TASK TO CARRY OUT: Take the data below and extract the lines from the one with "11. Other slots." to the one with "12. Exchange timing.", inclusive, exactly as written.

TASK MATERIAL:
──────

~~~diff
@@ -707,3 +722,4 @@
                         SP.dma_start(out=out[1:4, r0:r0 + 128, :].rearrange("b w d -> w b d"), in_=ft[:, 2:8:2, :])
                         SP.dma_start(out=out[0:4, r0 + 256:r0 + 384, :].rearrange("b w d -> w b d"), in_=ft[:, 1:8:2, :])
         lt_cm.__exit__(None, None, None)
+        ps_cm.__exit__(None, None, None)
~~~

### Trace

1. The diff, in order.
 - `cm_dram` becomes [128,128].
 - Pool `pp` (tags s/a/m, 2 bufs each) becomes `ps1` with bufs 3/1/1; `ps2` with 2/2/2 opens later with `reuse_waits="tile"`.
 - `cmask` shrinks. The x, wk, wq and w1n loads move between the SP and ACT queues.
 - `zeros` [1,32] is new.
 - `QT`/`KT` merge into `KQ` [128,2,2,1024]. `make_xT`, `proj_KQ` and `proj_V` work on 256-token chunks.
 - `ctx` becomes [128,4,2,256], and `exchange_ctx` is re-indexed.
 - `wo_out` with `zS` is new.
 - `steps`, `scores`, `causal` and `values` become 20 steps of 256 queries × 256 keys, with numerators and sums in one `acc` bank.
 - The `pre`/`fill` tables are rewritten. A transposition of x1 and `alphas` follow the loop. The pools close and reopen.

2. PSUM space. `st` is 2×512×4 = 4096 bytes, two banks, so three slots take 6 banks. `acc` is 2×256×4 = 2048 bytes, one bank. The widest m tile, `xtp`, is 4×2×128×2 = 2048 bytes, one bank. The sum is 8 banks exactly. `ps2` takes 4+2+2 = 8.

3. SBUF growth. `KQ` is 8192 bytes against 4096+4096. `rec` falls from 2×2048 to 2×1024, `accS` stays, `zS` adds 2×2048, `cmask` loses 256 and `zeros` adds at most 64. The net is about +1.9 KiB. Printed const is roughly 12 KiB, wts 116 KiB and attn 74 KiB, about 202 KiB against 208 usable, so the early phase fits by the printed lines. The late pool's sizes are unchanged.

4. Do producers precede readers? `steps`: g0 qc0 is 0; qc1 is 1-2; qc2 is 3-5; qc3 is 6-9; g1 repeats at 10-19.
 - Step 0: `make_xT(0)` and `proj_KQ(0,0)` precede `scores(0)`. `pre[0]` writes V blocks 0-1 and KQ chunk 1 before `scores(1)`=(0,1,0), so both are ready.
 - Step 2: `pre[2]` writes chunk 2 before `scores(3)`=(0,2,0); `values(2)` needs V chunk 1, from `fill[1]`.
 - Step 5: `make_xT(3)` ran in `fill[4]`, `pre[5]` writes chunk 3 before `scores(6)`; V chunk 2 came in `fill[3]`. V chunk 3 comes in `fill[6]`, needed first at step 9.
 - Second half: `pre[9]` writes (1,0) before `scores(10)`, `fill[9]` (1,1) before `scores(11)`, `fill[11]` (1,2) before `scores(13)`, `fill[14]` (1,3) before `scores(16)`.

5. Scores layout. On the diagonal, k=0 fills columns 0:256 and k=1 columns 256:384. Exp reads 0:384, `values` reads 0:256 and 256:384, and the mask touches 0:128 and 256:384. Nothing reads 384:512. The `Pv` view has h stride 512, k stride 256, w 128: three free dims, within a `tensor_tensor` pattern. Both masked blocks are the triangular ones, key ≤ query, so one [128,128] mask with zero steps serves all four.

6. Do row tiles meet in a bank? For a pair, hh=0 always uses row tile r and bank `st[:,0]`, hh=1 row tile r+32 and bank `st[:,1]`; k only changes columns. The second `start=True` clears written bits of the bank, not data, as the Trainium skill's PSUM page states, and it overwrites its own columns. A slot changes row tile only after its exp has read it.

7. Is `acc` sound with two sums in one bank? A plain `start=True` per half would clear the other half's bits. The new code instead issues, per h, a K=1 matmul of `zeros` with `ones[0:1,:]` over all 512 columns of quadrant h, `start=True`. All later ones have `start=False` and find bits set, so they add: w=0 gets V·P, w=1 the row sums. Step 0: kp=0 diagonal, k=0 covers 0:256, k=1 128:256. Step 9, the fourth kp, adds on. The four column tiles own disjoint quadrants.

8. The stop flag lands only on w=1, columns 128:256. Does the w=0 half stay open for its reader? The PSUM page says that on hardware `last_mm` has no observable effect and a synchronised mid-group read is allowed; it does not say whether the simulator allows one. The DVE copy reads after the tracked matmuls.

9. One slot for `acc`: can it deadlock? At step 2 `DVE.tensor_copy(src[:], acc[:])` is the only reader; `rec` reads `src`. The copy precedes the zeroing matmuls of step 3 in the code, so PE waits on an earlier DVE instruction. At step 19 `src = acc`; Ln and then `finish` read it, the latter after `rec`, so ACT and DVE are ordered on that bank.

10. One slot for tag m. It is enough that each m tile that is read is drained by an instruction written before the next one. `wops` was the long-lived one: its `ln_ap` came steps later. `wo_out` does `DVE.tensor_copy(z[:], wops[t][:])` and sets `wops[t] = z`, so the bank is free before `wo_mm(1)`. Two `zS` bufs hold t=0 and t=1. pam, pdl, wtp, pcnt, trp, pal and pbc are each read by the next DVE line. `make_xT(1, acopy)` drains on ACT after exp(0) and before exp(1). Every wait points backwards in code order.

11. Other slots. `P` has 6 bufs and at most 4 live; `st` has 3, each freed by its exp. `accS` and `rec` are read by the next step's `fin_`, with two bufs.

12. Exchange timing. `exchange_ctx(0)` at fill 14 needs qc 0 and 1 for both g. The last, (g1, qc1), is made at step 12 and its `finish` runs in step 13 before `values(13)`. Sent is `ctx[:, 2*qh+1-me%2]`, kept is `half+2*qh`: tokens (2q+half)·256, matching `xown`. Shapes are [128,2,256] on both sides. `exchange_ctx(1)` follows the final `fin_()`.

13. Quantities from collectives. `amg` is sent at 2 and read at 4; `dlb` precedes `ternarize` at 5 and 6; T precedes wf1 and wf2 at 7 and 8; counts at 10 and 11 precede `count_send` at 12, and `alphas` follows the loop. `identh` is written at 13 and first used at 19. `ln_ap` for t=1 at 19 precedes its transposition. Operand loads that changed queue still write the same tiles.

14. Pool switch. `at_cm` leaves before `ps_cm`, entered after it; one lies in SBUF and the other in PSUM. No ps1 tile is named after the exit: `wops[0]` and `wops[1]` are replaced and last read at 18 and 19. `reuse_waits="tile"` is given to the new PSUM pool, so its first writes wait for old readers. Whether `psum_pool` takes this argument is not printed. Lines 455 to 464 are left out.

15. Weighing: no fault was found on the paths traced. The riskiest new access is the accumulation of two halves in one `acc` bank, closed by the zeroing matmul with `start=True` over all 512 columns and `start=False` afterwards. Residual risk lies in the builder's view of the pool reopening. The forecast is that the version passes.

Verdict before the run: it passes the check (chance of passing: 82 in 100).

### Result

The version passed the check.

──────

TASK RESULT:
11. Other slots. `P` has 6 bufs and at most 4 live; `st` has 3, each freed by its exp. `accS` and `rec` are read by the next step's `fin_`, with two bufs.

12. Exchange timing. `exchange_ctx(0)` at fill 14 needs qc 0 and 1 for both g. The last, (g1, qc1), is made at step 12 and its `finish` runs in step 13 before `values(13)`. Sent is `ctx[:, 2*qh+1-me%2]`, kept is `half+2*qh`: tokens (2q+half)·256, matching `xown`. Shapes are [128,2,256] on both sides. `exchange_ctx(1)` follows the final `fin_()`.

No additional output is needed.